Normal Quantile Plot The Normal Quantile plot is a graph that helps us determine if a distribution is indeed Normal It is a mathematical plot that we can create using our statistical software package of choice. Here is the technique for creating a Normal Quantile Plot: (This is discussed for interest only) The data points are ranked and the percentile ranks are converted to z-scores. The z-scores are then used for the x axis against which the data are plotted on the y axis of the normal quantile plot. If the distribution is indeed normal the plot will show a fairly straight line, indicating a good match between the data and a normal distribution.
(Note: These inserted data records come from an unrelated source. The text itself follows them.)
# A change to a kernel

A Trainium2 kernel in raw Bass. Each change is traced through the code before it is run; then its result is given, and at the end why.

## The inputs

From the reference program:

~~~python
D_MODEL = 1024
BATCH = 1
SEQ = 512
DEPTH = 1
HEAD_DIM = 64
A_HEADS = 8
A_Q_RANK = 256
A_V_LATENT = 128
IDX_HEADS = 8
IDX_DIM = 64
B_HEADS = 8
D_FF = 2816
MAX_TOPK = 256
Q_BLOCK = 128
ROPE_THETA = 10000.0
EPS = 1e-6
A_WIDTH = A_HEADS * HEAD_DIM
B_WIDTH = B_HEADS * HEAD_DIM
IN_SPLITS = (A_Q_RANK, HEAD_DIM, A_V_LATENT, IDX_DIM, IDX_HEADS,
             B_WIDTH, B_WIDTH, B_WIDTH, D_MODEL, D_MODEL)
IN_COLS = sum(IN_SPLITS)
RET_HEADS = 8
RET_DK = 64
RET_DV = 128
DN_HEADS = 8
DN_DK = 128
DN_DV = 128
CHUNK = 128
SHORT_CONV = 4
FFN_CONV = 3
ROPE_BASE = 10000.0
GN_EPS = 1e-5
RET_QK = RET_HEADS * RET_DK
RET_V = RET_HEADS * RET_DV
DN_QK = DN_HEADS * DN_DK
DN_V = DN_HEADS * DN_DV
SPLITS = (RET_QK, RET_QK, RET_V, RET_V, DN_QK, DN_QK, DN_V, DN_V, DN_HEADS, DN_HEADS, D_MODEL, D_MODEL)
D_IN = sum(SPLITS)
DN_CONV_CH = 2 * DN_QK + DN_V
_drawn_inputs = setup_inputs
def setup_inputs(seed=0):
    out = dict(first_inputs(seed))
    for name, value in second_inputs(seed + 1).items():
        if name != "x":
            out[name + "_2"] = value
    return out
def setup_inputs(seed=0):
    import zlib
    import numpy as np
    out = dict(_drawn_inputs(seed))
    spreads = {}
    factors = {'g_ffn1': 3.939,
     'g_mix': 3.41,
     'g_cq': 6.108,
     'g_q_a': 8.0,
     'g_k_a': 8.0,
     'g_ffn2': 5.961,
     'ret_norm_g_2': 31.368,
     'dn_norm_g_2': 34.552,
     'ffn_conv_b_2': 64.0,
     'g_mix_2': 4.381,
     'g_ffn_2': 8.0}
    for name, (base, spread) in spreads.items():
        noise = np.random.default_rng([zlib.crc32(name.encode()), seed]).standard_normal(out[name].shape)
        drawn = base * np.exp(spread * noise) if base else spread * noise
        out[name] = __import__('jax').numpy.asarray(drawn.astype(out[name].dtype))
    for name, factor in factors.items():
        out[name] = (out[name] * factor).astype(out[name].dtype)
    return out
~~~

Systematic deviations from a straight line indicate a non-normal distribution. Outliers appear as points that are far away from the overall pattern of the plot.

Normal Quantile Plot shows a good fit to a straight line: the distribution of rainwater pH values is close to normal. Normal quantile plot is not a straight line. This tells us that the data do not follow a Normal distribution. Normal quantile plots are complex to do by hand, but they are standard features in most statistical software.

The normal quantile test supports normality, but does NOT guarantee it! Two key points here: If the plot is NOT straight, then your data is NOT normal! If the plot IS straight, then you have supported the idea that your dataset is normal. However, you have NOT guaranteed it! This concept (confirming / supportive tests) will come up with various other statistical concepts down the road. Whenever you encounter them, you should be sure to make use of them.